Gadis itu tersentak kaget. Ia tidak bisa menghindar karena detik itu juga Pangeran melajukan kudanya dengan kencang.

“P…Pangeran…?”

“Saya ingin mengajak Anda berjalan-jalan.”

Gadis itu panik. Matanya menatap segala penjuru dengan gelisah.

“Jangan khawatir. Suster Bernadetta mengetahui saya akan menjemput Anda. Ia tentu tidak khawatir bila kita pulang terlambat.”

Gadis itu mengangguk perlahan tetapi Pangeran merasakan keengganan gadis itu yang sangat besar.

Pangeran tidak tahu mengapa. Ia merasa suatu hari nanti ia pasti bisa membuat gadis itu menerimanya dengan terbuka. Hari ini tidak bisa tetapi tidak berarti besok ia tidak bisa. Tak peduli apakah semua kata gadis itu benar atau tidak, Pangeran akan menyukai saat-saat ini.

Gadis itu tidak tampak ingin segera menghilang seperti biasanya. Ia tinggal lama di Popolo.

Pangeran sangat senang. Tetapi kecemasannya akan kehilangan gadis itu setiap hari terus bertambah. Semakin hari bersama gadis itu, Pangeran semakin takut kehilangan gadis itu. Pangeran selalu merasa banyak yang belum dikatakannya dan banyak yang belum dilakukannya bersama gadis itu.

Setiap pagi Pangeran berangkat dari Istana dengan perasaan bahagia. Ketika mendekati Popolo, Pangeran mulai cemas gadis itu akan menghilang.

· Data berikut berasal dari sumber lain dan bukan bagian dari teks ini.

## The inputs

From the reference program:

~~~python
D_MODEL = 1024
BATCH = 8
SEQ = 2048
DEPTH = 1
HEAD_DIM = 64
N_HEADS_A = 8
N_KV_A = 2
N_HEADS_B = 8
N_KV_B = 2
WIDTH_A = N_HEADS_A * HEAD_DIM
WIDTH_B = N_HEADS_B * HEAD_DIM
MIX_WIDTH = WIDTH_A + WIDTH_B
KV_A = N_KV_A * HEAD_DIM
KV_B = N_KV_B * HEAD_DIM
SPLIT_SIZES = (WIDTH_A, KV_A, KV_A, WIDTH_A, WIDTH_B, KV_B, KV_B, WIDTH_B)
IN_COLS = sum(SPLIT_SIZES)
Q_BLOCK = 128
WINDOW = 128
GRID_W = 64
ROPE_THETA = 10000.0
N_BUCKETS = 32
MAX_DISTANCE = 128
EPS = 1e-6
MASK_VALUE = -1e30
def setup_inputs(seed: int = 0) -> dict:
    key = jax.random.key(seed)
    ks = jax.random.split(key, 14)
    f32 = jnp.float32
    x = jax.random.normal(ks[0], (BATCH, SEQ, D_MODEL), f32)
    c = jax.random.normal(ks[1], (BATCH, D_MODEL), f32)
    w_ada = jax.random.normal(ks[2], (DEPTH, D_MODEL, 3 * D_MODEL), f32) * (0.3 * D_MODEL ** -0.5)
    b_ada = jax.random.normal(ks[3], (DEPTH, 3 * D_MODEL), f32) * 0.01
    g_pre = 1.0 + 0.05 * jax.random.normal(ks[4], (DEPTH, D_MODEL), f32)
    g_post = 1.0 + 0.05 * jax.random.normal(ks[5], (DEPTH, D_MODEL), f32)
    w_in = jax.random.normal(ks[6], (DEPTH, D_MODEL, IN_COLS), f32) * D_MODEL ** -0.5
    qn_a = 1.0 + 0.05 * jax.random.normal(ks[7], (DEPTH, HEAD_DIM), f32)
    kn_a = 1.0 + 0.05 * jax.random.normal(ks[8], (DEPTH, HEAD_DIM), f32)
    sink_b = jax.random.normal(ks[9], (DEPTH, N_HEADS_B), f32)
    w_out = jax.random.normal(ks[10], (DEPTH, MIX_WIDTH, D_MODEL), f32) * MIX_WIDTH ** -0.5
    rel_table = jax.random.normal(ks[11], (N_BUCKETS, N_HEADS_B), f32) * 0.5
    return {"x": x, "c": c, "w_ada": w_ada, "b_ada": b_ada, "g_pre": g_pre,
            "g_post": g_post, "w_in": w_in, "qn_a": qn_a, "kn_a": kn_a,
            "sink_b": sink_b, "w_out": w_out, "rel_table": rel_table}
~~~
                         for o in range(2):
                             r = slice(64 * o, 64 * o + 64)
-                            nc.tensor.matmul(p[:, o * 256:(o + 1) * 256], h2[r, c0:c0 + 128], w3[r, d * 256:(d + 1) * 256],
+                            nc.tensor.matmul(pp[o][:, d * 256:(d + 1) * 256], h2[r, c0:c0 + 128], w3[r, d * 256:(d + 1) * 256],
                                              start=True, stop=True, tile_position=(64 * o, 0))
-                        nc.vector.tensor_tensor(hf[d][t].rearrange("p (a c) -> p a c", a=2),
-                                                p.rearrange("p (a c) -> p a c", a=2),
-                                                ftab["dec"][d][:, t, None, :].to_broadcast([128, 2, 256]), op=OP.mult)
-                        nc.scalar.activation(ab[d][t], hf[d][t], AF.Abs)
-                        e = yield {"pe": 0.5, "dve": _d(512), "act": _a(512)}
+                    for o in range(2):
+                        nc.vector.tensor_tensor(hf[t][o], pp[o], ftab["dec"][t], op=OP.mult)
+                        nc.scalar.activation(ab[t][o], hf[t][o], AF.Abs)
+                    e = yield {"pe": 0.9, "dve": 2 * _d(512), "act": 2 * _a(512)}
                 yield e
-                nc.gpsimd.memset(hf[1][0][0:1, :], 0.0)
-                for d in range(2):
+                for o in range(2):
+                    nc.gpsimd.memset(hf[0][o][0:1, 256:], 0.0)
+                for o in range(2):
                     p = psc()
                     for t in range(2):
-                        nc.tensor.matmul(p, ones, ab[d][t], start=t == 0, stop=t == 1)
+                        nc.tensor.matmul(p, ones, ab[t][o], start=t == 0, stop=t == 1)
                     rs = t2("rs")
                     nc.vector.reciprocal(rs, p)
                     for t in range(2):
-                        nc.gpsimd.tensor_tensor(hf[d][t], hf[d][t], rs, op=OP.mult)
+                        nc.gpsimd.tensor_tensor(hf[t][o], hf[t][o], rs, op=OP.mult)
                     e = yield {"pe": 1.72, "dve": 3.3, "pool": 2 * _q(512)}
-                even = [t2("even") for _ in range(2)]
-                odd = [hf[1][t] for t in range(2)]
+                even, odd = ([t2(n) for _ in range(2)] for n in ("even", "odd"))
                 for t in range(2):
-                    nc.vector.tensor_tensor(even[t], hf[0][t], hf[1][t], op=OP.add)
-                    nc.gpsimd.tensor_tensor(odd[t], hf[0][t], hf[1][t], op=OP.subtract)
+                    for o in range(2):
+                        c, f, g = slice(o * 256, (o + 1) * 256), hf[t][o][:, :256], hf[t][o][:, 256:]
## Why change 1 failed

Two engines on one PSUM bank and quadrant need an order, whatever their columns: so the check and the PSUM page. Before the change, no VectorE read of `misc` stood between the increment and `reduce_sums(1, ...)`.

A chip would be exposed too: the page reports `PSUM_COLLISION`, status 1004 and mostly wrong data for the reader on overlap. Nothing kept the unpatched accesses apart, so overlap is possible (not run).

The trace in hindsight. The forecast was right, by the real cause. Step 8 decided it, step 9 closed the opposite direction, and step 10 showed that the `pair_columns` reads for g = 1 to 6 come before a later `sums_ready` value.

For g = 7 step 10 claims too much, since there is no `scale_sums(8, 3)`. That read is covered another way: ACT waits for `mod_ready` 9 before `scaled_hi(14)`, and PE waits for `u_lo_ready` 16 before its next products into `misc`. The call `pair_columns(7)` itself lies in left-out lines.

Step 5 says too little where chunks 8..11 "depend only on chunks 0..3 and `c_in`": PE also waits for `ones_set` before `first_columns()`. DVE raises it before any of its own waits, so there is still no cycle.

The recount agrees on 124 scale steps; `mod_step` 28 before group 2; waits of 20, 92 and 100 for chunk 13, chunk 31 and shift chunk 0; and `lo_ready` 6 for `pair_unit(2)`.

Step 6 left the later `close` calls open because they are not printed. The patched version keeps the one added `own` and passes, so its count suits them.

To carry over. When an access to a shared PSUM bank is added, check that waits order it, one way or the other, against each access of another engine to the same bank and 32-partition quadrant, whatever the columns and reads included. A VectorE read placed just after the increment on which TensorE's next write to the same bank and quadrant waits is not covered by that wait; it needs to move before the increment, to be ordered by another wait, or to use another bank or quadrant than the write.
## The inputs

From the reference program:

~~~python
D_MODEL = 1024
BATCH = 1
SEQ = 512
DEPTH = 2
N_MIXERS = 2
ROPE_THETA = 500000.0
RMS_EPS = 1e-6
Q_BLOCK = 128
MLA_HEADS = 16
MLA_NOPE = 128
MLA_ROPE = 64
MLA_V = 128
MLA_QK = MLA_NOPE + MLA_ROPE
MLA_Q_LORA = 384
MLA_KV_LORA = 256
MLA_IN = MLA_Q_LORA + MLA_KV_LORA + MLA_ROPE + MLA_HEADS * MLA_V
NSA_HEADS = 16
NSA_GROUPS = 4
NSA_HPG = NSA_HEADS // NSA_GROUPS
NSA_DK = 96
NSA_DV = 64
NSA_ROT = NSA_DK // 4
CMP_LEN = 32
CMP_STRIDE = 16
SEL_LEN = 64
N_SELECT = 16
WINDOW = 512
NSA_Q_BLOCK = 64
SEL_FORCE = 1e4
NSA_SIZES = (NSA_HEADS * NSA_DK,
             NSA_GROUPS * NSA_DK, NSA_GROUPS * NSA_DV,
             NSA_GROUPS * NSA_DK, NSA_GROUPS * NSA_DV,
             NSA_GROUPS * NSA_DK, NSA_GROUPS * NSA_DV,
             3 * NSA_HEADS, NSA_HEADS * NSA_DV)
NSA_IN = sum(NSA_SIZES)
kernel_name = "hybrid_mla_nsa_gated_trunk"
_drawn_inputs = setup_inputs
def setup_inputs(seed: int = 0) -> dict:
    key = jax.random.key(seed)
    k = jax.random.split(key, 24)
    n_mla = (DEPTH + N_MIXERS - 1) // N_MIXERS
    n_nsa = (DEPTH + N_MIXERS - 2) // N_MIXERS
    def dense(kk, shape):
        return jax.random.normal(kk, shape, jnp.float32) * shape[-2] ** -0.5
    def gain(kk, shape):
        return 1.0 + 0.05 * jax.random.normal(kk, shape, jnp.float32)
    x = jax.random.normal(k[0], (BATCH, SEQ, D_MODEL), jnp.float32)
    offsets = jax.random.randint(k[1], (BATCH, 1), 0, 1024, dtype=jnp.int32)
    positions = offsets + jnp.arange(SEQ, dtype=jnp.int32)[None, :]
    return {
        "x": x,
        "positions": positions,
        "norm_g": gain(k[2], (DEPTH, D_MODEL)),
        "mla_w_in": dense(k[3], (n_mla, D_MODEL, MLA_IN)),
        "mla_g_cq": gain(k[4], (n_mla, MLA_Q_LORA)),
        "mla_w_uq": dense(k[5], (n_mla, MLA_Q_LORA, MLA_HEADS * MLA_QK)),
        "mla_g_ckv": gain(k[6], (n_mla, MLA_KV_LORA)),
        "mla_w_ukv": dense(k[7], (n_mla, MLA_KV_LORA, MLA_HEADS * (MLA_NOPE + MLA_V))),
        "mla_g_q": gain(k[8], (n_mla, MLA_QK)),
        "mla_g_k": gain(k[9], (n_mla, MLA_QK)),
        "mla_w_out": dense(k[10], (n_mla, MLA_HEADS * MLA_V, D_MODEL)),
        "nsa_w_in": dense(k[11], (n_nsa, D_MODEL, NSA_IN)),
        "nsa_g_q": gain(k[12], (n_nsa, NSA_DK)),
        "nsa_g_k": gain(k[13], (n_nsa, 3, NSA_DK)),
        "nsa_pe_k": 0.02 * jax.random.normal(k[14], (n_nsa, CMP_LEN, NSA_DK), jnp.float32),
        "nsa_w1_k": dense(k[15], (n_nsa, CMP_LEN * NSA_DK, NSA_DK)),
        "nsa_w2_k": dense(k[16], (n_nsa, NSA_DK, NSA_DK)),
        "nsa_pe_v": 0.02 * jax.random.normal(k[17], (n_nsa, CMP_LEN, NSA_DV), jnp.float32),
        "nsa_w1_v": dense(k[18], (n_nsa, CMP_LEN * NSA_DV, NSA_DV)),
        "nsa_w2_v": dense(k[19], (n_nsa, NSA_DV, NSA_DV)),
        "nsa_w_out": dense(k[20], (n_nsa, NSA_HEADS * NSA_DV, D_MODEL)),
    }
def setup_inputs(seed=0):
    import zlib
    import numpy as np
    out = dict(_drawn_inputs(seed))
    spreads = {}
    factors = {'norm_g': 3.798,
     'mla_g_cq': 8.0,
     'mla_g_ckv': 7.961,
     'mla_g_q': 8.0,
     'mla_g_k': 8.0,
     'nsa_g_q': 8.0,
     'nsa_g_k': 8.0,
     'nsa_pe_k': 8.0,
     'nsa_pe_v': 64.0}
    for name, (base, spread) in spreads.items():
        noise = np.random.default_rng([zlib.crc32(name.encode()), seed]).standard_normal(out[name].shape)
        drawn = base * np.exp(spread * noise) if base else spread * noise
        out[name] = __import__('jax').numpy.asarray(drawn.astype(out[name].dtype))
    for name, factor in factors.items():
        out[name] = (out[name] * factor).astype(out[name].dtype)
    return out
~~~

Gadis itu telah berjanji pada Pangeran untuk berpamitan bila ia pergi. Entah berapa kali ia mengatakannya, tetapi kecemasan Pangeran tidak kunjung berkurang.

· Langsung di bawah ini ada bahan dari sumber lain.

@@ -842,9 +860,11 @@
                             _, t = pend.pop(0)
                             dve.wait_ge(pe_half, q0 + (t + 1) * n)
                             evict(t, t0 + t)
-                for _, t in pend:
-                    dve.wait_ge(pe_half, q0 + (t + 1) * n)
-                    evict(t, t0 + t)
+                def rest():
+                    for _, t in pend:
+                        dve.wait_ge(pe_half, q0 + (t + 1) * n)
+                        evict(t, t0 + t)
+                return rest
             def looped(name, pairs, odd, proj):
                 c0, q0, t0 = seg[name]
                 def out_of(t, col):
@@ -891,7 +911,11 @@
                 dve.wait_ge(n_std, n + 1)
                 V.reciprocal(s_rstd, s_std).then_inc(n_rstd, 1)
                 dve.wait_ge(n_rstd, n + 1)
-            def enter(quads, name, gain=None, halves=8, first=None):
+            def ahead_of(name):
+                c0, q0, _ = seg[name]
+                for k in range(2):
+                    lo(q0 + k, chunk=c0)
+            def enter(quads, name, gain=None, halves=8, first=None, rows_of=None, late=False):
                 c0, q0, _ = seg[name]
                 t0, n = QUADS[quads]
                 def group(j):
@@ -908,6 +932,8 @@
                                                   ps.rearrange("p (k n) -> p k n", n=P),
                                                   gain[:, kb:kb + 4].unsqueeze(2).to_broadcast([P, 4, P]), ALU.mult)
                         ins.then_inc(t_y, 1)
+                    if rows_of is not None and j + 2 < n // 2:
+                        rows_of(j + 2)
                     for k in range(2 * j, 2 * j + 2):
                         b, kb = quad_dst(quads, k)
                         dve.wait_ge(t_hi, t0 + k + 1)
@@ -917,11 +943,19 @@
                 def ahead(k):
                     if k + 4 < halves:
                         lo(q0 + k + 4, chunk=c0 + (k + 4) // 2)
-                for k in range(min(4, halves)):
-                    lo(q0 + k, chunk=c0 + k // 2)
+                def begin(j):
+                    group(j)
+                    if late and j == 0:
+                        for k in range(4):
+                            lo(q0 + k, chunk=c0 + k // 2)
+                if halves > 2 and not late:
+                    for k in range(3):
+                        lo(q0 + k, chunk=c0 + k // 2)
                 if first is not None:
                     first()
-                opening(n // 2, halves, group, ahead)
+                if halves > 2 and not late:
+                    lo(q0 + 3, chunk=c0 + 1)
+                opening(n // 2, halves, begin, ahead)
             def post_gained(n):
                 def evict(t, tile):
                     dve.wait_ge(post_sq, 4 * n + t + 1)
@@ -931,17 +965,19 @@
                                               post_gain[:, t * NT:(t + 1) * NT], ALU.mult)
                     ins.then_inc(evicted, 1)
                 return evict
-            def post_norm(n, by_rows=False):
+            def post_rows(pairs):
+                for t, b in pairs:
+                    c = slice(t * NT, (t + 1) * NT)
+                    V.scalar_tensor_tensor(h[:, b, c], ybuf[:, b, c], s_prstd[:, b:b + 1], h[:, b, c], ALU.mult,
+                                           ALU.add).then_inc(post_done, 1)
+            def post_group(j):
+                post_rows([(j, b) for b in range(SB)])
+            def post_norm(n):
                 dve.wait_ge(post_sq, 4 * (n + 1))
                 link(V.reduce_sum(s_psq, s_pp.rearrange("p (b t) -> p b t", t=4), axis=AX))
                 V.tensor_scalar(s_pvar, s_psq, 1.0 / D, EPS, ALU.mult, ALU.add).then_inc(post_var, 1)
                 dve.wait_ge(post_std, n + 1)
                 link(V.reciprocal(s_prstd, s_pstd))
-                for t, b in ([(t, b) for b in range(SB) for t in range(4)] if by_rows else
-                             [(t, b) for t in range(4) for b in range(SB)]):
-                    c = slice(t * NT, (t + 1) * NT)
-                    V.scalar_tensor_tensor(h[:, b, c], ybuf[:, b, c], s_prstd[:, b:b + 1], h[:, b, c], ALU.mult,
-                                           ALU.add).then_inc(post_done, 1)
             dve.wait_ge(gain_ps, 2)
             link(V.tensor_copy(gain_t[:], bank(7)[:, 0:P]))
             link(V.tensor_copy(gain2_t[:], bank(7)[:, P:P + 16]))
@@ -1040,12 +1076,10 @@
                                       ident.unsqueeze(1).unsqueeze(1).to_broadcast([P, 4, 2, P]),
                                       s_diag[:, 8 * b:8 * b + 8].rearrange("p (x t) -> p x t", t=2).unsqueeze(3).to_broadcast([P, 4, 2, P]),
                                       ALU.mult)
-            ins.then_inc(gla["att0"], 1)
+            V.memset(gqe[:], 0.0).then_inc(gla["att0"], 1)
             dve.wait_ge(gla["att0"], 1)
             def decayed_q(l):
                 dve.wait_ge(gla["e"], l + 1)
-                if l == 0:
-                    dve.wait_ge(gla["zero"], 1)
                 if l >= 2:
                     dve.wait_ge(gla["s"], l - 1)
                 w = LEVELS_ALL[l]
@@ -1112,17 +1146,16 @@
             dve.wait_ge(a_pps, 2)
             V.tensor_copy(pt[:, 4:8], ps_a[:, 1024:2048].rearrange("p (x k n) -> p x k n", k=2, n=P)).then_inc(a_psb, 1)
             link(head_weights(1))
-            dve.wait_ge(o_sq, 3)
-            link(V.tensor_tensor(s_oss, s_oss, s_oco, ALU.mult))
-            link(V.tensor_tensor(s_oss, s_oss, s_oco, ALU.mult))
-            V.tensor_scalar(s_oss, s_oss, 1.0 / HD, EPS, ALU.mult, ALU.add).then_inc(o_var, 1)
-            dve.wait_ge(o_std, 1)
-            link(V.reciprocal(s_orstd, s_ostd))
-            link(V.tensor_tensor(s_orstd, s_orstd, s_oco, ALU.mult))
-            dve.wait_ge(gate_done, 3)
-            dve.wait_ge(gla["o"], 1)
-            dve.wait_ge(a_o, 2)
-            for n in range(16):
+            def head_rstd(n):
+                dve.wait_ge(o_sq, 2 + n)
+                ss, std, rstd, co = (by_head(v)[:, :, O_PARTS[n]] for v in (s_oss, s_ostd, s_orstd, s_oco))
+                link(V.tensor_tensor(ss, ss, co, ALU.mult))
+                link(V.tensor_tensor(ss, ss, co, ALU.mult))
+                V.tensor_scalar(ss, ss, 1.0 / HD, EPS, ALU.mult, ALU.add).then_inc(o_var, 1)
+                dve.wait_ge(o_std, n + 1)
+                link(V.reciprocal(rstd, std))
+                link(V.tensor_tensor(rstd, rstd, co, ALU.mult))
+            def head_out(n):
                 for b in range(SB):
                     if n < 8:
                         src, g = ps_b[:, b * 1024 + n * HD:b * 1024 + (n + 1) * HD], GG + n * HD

Saat bersama gadis itu adalah saat yang paling indah dalam hidup Pangeran. Banyak hal yang dilihatnya pada gadis itu. Kemisteriusannya, kecantikannya, kelembutannya, kasih sayang yang besar, keanggunannya, dan banyak lagi hal yang membuat Pangeran semakin terpesona padanya.

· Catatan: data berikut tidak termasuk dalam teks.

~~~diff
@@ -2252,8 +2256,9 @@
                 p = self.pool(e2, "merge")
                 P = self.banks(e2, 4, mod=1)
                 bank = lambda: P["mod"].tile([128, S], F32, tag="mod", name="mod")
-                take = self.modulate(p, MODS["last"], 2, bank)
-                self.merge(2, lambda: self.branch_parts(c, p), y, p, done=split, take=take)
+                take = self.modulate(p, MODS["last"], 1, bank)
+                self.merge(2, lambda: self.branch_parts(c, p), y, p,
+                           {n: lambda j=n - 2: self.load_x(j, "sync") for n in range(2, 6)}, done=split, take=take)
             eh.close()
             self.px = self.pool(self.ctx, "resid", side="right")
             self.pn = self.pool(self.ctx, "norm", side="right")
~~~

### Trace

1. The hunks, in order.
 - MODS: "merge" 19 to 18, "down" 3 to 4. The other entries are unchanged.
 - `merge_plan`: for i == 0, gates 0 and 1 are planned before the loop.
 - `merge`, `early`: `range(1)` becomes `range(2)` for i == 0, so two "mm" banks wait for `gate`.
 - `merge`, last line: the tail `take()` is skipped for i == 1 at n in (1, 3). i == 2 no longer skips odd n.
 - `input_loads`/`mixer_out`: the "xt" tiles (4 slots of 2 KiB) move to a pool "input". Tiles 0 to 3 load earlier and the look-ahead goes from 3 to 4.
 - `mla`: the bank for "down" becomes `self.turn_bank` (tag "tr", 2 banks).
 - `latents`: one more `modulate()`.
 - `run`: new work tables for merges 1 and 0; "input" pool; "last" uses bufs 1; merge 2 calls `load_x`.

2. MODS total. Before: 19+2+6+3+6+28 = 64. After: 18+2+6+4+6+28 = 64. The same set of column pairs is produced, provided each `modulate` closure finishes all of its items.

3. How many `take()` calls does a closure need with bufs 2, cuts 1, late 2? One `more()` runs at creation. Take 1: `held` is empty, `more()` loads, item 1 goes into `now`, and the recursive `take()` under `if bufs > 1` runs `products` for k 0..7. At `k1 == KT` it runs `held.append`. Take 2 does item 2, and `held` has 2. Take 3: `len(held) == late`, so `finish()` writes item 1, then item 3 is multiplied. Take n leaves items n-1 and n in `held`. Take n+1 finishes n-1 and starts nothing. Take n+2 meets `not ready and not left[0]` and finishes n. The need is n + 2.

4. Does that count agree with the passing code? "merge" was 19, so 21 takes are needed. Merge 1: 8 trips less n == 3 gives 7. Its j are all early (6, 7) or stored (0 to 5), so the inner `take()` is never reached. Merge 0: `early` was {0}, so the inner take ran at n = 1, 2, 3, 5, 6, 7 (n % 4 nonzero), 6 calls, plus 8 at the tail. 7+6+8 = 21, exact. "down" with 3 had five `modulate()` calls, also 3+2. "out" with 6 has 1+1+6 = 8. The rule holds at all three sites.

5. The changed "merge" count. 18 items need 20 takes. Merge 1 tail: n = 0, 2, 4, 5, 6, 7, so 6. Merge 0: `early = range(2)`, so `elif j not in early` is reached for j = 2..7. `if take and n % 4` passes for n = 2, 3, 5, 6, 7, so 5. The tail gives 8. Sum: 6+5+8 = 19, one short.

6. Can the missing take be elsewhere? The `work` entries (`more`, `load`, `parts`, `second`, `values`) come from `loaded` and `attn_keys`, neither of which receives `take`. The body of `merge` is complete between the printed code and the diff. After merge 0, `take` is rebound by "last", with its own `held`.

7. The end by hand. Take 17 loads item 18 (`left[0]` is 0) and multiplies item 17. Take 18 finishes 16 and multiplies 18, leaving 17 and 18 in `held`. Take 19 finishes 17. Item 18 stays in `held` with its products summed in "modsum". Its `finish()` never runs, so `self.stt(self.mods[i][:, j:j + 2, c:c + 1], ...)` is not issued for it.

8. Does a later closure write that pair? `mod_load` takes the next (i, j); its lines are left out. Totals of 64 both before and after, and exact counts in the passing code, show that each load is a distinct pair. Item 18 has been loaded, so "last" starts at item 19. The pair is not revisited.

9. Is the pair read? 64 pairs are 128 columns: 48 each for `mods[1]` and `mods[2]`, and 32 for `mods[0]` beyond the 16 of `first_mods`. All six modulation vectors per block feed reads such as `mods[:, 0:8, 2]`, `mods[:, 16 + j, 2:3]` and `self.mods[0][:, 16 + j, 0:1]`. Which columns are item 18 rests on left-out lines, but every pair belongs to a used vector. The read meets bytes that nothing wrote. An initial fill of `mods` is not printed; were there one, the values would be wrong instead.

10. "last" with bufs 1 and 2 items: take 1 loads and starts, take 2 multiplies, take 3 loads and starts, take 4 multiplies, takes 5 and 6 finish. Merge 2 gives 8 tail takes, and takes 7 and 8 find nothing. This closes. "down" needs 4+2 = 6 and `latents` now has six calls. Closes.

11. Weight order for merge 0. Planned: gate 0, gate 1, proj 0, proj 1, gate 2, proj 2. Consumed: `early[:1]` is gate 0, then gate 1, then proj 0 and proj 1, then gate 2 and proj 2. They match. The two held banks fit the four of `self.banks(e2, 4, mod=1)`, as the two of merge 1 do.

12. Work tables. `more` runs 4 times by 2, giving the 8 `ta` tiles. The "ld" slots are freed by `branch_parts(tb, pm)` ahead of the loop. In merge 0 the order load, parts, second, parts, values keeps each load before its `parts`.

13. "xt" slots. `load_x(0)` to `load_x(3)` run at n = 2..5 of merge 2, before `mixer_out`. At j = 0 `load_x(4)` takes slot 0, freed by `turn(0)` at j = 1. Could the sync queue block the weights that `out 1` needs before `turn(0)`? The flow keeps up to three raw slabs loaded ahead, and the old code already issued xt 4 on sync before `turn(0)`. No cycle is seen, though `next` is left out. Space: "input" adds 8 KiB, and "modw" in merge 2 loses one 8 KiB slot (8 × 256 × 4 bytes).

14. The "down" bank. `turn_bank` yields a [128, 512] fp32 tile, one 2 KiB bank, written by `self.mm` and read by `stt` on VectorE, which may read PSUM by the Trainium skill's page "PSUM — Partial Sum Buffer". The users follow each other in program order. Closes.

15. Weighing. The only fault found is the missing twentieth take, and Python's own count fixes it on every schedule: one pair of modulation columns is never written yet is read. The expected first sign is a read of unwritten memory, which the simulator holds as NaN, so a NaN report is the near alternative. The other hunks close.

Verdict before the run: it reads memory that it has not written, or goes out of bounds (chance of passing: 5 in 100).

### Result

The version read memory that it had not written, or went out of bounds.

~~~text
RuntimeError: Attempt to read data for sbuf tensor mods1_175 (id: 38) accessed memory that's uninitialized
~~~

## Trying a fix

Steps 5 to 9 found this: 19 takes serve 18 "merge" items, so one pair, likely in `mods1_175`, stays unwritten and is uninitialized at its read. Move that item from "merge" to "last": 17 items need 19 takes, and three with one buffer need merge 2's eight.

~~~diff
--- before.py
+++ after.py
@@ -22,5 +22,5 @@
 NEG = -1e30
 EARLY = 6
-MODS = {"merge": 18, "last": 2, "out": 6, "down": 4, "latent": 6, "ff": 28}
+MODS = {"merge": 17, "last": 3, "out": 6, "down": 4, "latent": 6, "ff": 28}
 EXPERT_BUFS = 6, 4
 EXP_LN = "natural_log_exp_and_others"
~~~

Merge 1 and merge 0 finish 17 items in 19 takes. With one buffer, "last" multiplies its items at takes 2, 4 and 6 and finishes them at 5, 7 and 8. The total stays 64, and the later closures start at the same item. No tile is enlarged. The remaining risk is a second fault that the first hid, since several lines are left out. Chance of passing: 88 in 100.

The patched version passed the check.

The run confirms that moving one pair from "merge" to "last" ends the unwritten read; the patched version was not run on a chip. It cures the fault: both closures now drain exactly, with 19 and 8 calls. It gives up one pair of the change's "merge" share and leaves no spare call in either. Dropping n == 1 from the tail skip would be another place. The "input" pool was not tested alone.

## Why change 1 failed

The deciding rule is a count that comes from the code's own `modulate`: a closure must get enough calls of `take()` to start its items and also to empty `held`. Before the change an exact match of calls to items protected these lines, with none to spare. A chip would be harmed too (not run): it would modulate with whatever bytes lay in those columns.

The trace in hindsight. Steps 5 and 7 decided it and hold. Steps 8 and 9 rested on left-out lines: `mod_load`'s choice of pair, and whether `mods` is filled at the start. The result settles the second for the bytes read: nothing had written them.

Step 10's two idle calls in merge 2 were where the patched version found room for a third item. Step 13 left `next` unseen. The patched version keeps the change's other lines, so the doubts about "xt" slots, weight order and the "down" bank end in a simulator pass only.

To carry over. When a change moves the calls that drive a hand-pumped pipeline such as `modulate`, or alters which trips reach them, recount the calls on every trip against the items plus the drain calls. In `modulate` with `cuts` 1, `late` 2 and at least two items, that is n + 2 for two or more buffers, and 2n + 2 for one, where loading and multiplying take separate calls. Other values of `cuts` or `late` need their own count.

Setiap melihat wajah cantik gadis itu, Pangeran selalu terbakar oleh kecemburuan tak beralasan. Pangeran cemburu pada pria yang menjadi kekasih gadis itu. Ingin Pangeran melenyapkan orang itu agar ia bisa memiliki gadis itu karena… karena Pangeran mencintainya.

Pangeran tersentak kaget ketika menyadari perasaannya itu. Ia telah bersumpah seumur hidup tidak akan jatuh cinta pada seorang wanita pun dan sekarang ia tengah dimabuk cinta pada seorang gadis yang telah bertunangan.

Perasaan ini membuat Pangeran menjadi gila. Ia ingin melakukan segala cara untuk mendapatkan wanita satu-satunya dan yang pertama ia cintai tetapi ia tidak dapat. Ia tidak tega melihat gadis itu menderita karena pria yang dicintainya meninggal.

Sementara ini bagi Pangeran cukup bila ia dapat bersama gadis itu. Ia merasa memiliki gadis itu ketika gadis itu berada di negeri ini. Selama berada di Popolo, gadis itu tidak menoleh pada laki-laki lain selain dia. Itu sudah cukup membuat Pangeran merasa memiliki gadis itu.